Recent news articles about uncertain NASA Mars budgets have repeatedly noted that the next rover or orbiter must lead to sample return, formalized last year as the highest priority among future planetary missions [“Former Mars Czar Tapped To Lead NASA’s Mars Reboot,” March 5, page 7; “NASA Seeks Ideas for Next Mars Mission,” April 16, page 3; and “$17.5B NASA Spending Bill Favors Planetary Probes over Crew Taxis,” April 30, page 1].

Reporters, scientists and taxpayers should pointedly ask about spending plans for a related costly flight program that is rarely mentioned. Compared with orbiters and rovers, testing rockets needed to actually return from Mars offers far more leverage toward the stated priority.

Aerospace conference presentations in March showed that the Mars ascent vehicle continues to languish as several competing “paper rocket” designs, with negligible progress during the past dozen years of brilliant successes for one-way missions. Why?

Status quo engineers confidently promise predictable results in order to compete for funding. This “design-build” assumption lets leaders continually choose to wait until work officially begins on the often-postponed sample-return mission.

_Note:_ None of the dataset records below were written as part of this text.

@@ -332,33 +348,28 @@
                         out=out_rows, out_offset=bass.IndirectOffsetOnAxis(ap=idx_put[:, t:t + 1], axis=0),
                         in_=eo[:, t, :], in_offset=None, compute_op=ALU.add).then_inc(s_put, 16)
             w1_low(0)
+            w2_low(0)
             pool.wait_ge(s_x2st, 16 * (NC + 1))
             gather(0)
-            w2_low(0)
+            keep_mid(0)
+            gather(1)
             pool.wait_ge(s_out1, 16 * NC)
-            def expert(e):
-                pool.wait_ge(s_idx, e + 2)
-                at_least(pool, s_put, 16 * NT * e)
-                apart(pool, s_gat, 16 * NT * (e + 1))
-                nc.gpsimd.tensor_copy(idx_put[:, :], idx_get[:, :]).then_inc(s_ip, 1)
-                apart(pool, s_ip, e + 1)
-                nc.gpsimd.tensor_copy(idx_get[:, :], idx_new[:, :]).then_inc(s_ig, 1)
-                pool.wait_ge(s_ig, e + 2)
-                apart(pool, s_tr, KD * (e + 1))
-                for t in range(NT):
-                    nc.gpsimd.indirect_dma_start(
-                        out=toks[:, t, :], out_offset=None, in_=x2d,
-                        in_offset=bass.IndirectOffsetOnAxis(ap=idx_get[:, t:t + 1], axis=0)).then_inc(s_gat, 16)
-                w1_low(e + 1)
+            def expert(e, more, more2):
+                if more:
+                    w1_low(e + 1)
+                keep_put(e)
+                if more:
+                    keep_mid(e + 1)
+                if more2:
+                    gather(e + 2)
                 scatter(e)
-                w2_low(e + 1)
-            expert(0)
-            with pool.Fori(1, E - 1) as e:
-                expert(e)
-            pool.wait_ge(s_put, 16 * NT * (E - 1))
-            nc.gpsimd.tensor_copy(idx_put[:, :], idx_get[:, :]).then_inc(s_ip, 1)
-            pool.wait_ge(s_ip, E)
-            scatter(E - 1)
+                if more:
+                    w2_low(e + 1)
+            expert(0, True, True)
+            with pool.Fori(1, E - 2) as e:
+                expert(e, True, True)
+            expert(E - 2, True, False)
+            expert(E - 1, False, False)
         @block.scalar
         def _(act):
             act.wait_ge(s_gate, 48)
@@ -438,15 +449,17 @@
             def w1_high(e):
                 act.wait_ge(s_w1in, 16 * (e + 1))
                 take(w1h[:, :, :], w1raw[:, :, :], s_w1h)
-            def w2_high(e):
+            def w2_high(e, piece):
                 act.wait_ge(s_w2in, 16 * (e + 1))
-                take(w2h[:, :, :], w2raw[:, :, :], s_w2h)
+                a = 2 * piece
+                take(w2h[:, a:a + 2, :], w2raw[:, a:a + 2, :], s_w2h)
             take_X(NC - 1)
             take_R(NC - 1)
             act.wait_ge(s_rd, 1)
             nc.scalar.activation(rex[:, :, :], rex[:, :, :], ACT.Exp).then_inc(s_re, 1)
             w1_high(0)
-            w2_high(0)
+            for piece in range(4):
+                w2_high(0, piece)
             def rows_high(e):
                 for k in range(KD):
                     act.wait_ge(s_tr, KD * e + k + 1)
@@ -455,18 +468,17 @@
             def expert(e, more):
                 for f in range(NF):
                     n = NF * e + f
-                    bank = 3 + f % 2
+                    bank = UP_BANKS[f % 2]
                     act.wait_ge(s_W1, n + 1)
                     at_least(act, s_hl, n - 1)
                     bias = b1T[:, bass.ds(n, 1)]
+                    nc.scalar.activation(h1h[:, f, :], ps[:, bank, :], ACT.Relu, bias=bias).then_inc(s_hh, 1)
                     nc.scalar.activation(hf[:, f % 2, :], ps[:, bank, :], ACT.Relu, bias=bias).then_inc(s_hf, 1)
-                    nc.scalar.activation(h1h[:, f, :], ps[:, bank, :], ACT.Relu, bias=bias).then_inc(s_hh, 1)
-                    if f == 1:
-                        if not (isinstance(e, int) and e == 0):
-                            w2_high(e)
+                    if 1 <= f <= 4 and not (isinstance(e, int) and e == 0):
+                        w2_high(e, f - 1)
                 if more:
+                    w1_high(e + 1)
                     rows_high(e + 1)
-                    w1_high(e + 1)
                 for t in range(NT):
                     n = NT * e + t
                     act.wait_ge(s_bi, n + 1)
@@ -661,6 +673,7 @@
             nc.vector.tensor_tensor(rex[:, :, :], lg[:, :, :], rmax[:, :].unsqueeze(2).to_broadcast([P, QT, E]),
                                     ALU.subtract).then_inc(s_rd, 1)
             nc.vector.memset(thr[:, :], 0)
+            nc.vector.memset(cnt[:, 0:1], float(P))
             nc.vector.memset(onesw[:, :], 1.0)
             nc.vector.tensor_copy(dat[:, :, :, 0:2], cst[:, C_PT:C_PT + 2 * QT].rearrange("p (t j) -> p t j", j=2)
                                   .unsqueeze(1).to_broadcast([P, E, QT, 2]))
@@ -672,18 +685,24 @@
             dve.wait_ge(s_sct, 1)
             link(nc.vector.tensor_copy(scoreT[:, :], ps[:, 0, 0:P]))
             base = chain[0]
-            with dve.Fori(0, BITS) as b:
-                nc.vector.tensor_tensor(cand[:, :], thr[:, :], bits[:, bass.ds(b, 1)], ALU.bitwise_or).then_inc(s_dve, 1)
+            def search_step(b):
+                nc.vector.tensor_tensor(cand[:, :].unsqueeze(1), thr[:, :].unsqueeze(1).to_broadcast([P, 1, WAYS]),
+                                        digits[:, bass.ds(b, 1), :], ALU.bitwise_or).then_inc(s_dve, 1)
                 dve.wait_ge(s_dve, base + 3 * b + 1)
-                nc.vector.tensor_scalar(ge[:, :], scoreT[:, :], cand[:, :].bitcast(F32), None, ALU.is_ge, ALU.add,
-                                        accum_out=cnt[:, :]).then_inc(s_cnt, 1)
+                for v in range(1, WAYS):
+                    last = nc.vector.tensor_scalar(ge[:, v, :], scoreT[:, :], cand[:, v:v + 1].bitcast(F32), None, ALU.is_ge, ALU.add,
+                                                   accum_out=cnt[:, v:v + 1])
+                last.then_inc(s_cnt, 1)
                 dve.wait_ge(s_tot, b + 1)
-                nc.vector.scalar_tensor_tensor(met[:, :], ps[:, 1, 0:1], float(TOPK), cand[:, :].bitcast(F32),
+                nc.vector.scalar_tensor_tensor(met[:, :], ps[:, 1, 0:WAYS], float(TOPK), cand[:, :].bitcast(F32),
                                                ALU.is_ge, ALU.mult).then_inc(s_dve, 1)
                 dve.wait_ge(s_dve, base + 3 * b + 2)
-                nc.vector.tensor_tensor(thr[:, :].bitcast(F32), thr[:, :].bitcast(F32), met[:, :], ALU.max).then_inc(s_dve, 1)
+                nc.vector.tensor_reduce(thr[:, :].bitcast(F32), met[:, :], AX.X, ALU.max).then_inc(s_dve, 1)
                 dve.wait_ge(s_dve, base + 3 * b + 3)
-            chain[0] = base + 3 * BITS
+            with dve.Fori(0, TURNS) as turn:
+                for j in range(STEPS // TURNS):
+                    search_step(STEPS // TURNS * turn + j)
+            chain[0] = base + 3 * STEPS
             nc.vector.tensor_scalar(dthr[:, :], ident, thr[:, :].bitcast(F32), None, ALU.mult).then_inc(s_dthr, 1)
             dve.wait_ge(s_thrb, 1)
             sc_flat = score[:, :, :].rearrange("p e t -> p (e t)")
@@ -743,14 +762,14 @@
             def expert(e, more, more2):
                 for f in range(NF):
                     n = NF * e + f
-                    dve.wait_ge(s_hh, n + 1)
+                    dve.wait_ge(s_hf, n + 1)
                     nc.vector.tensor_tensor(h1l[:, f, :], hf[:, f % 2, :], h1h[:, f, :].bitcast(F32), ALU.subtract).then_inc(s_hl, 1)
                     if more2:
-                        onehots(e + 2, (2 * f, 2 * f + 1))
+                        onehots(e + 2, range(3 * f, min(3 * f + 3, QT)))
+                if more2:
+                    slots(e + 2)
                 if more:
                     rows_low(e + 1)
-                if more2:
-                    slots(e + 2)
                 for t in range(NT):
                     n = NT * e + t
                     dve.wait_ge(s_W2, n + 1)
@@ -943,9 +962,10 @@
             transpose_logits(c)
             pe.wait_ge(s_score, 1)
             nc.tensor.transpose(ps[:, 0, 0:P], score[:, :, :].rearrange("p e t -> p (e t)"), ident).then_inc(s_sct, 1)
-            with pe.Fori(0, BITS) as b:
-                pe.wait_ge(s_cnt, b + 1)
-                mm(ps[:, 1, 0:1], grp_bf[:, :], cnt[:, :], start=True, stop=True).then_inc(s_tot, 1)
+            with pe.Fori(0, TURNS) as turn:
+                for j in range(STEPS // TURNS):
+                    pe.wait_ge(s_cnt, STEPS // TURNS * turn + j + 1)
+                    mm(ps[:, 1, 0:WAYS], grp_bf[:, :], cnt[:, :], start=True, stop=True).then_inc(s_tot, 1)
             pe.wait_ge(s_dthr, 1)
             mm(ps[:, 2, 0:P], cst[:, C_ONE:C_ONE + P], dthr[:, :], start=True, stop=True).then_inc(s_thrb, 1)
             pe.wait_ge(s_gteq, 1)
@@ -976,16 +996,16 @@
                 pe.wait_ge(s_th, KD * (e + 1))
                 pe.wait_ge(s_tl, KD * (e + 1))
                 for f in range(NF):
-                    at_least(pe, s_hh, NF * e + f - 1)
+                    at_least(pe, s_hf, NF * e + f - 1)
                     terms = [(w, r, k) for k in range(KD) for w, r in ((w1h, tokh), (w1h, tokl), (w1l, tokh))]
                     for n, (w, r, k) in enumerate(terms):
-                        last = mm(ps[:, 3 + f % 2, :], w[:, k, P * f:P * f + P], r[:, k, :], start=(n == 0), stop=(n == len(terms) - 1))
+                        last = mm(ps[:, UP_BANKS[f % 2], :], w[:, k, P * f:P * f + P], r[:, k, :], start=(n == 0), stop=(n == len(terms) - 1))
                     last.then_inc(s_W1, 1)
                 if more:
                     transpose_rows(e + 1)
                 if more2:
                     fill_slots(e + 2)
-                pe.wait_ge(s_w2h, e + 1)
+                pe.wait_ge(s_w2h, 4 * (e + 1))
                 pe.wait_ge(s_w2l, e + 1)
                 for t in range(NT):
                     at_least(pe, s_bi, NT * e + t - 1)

Some engineers acknowledge that creating a tiny launch vehicle is an adventure into the unknown. Since the 1990s, the regular response has been that sample return is in the near future so there isn’t time to develop new technology, absurd in retrospect.

Smaller Mars ascent vehicles can reduce the overall scale and cost of sample-return missions. In a contrary move a few years ago, NASA’s conceptual mission design was expanded under an assumption of increasing budgets. The updated plan includes an extra Mars lander dedicated to delivering a relatively heavy 300-kilogram vehicle for launching from Mars to orbit. Even for that size, the required propulsive capability is far beyond anything ever flown.

A reasonable path would be to pay for Mars return technology sooner instead of perpetual postponement. If the optimists are right, would it be terrible to have a proven capability years before it is needed? More likely, setbacks should be expected.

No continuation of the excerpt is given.